A publishing firm fell foul of the law by using unlicensed typefaces worth £80,000, according to licensing lobby group the Business Software Alliance (BSA). The publishing firm had claimed to be using just one font but in fact was found using 11,000.
The publisher was the subject of a BSA enquiry after an ex-employee tip-off, said the BSA, which is funded by software companies. The organisation conducted a software audit of London's Campden Publishing and a specialist in font auditing and management, Monotype, was brought in by Campden to do the same for the firm's typefaces.
"Of particular concern, given the nature of Campden's business, was the enormous number of unlicensed fonts they were discovered to be using," said a BSA statement. "When completing the BSA's audit report, Campden initially claimed to be using only one font, which – for a leading publishing firm – was clearly incorrect."
Campden had found itself in financial problems and was the subject of a management buy-in when new chief executive John Pettifor took control of the company. After what is believed to have been a tip-off from an ex-employee, the BSA contacted the company about its software compliance.
Pettifor discovered that 95% of the Adobe software used by the company, and 75% of the Microsoft software, was unlicensed. "This came as a complete shock, although with the benefit of hindsight perhaps we shouldn't have been surprised," said Pettifor. "Software asset management is the last thing on your mind when you arrive at a company that is struggling for cash. The business was in real financial trouble and this issue wasn't even on the radar."
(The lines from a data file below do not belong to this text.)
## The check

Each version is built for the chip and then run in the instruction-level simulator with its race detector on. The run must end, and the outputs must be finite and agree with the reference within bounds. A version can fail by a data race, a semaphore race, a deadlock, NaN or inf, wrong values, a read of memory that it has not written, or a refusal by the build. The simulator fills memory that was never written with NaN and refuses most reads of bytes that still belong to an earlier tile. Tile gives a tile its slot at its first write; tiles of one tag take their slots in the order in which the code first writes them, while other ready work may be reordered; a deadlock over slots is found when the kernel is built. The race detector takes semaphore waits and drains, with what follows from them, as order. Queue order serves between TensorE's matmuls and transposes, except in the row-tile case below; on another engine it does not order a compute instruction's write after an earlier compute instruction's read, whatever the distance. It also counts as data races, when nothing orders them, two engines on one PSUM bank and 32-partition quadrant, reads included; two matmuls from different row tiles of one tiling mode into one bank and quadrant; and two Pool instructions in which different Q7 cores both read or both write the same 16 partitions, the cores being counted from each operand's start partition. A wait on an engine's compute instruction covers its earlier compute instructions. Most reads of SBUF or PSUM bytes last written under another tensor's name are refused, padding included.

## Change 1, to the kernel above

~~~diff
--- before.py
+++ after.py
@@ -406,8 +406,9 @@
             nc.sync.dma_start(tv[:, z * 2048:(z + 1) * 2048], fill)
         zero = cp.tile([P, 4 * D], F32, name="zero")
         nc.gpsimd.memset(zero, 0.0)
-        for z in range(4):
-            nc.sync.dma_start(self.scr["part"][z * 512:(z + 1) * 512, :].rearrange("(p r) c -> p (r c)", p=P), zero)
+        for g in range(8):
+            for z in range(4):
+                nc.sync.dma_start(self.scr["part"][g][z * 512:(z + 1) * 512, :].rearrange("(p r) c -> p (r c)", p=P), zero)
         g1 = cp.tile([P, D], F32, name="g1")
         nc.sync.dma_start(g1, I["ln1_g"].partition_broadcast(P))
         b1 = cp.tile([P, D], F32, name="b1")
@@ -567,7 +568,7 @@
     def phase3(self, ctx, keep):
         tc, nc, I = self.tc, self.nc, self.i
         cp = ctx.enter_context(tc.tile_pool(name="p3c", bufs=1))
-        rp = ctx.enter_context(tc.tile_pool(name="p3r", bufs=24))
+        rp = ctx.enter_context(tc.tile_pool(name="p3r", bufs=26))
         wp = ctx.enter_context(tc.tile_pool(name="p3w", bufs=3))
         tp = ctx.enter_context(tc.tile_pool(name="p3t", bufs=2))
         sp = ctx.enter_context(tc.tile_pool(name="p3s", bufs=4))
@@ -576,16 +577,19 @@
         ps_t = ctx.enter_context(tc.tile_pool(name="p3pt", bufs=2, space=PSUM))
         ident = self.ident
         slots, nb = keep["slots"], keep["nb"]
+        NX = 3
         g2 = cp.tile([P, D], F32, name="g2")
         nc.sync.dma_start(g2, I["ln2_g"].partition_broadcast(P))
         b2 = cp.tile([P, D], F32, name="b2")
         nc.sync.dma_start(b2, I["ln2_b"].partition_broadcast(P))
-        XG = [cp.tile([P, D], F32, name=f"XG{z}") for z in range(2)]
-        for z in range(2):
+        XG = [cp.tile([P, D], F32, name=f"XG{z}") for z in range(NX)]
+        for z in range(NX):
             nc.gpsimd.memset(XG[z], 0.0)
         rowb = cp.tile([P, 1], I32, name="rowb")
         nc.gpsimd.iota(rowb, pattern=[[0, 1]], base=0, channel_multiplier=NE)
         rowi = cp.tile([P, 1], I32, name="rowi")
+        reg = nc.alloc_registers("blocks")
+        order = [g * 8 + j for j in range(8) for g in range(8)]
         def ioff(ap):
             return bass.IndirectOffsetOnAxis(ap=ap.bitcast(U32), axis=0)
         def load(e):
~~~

The situation with font management was even more serious. "Most companies are dependent on fonts to communicate and for their corporate identity," said Julie Strawson of Monotype. "For many companies fonts are an integral part of their branding, and none more so than publishers who rely on them to produce many distinct publications."
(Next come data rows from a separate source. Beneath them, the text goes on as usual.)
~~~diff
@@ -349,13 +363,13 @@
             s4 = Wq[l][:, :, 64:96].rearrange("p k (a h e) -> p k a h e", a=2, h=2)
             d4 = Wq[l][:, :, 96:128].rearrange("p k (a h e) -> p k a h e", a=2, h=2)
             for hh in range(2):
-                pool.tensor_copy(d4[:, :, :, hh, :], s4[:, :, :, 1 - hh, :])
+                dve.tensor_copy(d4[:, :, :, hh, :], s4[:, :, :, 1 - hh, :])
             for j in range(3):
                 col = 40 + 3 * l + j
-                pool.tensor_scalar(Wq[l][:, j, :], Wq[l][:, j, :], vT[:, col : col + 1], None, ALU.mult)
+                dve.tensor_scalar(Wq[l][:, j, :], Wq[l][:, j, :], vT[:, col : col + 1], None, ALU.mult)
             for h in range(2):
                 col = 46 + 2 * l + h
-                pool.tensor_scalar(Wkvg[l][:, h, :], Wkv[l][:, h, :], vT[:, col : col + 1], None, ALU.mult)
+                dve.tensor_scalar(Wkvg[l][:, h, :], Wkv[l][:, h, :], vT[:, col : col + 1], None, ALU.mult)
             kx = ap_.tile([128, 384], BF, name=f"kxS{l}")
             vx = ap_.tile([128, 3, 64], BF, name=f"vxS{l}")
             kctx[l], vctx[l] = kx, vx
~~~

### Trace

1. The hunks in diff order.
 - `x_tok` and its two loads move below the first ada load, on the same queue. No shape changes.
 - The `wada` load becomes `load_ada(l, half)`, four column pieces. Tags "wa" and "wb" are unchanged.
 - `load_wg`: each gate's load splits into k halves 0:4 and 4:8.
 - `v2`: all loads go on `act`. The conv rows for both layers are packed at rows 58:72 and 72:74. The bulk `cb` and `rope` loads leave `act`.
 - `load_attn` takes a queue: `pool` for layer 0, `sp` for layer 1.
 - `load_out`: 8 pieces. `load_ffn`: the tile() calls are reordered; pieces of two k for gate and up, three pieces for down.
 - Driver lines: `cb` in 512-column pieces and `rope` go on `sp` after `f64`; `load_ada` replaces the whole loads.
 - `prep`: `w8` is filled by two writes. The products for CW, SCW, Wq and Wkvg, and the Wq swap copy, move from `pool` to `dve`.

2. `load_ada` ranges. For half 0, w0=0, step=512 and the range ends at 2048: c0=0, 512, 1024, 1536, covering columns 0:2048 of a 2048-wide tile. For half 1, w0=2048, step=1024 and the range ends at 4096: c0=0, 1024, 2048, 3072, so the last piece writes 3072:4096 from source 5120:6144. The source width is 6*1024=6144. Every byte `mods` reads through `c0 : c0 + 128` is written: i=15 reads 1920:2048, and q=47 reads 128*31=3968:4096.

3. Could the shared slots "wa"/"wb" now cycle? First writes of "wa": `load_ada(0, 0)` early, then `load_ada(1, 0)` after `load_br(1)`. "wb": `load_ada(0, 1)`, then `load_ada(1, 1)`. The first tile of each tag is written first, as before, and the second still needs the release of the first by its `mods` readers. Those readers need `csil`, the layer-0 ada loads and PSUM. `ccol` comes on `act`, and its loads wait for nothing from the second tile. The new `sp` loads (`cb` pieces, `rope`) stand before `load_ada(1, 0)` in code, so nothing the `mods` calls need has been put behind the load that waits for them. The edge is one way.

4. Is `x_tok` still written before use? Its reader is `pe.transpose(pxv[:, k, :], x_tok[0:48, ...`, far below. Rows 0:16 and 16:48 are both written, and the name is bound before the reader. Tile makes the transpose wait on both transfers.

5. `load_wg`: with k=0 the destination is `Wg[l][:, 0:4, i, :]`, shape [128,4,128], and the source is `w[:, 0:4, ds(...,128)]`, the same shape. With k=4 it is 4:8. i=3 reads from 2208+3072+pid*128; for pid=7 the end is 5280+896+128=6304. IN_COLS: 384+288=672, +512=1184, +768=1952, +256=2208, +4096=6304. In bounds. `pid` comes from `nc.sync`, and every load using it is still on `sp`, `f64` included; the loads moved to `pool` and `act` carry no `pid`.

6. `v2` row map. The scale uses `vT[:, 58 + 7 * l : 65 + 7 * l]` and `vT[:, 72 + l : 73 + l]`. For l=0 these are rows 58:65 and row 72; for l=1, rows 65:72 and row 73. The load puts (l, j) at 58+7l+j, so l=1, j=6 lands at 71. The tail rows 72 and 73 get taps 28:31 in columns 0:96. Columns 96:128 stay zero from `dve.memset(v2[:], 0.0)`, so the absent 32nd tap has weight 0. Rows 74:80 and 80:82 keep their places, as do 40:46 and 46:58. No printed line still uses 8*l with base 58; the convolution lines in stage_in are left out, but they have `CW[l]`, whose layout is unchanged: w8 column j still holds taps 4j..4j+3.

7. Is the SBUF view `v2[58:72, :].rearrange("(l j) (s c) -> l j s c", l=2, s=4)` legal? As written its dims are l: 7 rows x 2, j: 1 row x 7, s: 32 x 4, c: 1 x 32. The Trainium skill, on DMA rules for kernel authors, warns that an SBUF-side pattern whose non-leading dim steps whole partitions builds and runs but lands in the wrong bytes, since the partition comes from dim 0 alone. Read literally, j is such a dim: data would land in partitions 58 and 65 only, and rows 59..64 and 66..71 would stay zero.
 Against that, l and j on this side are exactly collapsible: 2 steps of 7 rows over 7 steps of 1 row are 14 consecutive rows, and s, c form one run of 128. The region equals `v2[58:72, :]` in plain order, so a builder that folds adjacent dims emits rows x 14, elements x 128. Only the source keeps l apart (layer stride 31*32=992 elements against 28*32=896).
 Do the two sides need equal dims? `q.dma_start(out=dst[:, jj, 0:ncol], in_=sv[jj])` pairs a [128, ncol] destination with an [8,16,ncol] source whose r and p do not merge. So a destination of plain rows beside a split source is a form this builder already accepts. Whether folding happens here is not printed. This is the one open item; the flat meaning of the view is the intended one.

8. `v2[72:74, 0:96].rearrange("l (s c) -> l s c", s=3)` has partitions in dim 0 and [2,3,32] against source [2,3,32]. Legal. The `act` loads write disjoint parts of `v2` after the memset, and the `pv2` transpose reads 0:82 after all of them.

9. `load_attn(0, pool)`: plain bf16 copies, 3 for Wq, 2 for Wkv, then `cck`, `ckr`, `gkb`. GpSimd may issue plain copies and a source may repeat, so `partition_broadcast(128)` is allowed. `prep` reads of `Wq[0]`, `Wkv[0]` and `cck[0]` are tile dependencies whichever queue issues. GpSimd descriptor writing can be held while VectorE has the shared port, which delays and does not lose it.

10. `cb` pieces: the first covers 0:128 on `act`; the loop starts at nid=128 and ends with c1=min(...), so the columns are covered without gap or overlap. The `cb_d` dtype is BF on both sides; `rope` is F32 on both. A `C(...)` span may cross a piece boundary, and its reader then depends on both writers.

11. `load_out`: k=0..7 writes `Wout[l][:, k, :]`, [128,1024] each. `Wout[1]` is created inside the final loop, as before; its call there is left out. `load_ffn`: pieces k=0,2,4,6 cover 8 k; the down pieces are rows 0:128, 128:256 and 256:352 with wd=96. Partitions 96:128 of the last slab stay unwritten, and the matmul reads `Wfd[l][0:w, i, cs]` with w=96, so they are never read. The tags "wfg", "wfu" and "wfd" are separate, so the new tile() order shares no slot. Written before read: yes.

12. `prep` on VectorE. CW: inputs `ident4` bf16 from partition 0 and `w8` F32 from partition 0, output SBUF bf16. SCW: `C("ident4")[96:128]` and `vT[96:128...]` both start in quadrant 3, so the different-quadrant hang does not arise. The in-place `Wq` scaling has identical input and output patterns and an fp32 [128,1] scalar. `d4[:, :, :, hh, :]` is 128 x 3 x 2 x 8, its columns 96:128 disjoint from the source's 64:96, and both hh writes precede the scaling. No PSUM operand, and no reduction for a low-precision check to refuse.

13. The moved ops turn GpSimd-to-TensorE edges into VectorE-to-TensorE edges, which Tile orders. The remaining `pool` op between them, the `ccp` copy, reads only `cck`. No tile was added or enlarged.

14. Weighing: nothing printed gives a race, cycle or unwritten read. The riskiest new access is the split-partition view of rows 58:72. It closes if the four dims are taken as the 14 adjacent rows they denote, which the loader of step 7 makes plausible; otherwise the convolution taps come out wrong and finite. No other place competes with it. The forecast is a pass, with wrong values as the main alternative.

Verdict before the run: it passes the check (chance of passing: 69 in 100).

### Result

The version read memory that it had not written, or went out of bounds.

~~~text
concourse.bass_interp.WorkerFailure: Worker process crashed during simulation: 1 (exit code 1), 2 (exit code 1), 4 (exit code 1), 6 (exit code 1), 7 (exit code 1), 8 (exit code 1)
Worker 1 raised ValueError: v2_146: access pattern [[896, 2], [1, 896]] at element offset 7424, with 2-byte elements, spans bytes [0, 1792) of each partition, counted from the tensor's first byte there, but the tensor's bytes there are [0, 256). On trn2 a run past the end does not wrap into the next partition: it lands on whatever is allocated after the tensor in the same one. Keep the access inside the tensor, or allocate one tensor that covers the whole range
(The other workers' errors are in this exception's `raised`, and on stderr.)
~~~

The problem is complicated by the fact that some fonts can arrive as part of other people's documents and can sometimes stay, unlicensed, on a network. "Many do not recognise that fonts are intellectual property just like any other kind of software and must be paid for," said Strawson. "It is not a question of picking an choosing which software you manage."
The company has now become fully compliant, but the cost of doing so has landed on its books all at once. "I really wish this had been sorted out long before I arrived, said Pettifor. "Purchasing licences for each piece of software may have taken a little time, but it would also have helped spread the financial outlay."